* Task directions *
Each line in the listing is to be restated exactly.

* Data extracts *
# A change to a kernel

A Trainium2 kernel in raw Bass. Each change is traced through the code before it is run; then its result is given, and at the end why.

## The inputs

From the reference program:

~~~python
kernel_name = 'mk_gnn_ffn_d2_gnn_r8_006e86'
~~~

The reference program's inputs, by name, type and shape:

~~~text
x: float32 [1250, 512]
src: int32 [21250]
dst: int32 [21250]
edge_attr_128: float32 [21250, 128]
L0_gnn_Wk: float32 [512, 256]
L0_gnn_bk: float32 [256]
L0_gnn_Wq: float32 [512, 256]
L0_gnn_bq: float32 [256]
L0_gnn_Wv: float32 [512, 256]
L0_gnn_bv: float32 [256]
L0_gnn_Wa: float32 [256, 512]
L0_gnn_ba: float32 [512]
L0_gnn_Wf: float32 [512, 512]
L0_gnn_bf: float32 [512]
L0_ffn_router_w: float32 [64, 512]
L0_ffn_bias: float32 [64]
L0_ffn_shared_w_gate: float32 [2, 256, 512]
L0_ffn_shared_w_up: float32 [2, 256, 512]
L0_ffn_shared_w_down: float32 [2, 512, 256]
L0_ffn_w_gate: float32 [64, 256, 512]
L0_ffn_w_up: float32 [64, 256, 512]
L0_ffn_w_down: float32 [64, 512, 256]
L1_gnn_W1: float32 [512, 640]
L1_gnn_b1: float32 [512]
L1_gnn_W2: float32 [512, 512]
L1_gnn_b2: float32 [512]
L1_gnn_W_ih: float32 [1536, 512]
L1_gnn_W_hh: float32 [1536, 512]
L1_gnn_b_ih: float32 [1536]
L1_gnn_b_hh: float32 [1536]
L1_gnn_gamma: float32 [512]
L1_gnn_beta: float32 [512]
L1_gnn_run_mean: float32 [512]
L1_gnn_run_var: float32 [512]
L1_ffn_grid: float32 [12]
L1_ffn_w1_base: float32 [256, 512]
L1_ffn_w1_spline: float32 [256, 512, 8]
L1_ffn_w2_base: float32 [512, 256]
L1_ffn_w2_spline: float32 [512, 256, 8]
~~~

* Expected answer *
# A change to a kernel

A Trainium2 kernel in raw Bass. Each change is traced through the code before it is run; then its result is given, and at the end why.

## The inputs

From the reference program:

~~~python
kernel_name = 'mk_gnn_ffn_d2_gnn_r8_006e86'
~~~

The reference program's inputs, by name, type and shape:

~~~text
x: float32 [1250, 512]
src: int32 [21250]
dst: int32 [21250]
edge_attr_128: float32 [21250, 128]
L0_gnn_Wk: float32 [512, 256]
L0_gnn_bk: float32 [256]
L0_gnn_Wq: float32 [512, 256]
L0_gnn_bq: float32 [256]
L0_gnn_Wv: float32 [512, 256]
L0_gnn_bv: float32 [256]
L0_gnn_Wa: float32 [256, 512]
L0_gnn_ba: float32 [512]
L0_gnn_Wf: float32 [512, 512]
L0_gnn_bf: float32 [512]
L0_ffn_router_w: float32 [64, 512]
L0_ffn_bias: float32 [64]
L0_ffn_shared_w_gate: float32 [2, 256, 512]
L0_ffn_shared_w_up: float32 [2, 256, 512]
L0_ffn_shared_w_down: float32 [2, 512, 256]
L0_ffn_w_gate: float32 [64, 256, 512]
L0_ffn_w_up: float32 [64, 256, 512]
L0_ffn_w_down: float32 [64, 512, 256]
L1_gnn_W1: float32 [512, 640]
L1_gnn_b1: float32 [512]
L1_gnn_W2: float32 [512, 512]
L1_gnn_b2: float32 [512]
L1_gnn_W_ih: float32 [1536, 512]
L1_gnn_W_hh: float32 [1536, 512]
L1_gnn_b_ih: float32 [1536]
L1_gnn_b_hh: float32 [1536]
L1_gnn_gamma: float32 [512]
L1_gnn_beta: float32 [512]
L1_gnn_run_mean: float32 [512]
L1_gnn_run_var: float32 [512]
L1_ffn_grid: float32 [12]
L1_ffn_w1_base: float32 [256, 512]
L1_ffn_w1_spline: float32 [256, 512, 8]
L1_ffn_w2_base: float32 [512, 256]
L1_ffn_w2_spline: float32 [512, 256, 8]
~~~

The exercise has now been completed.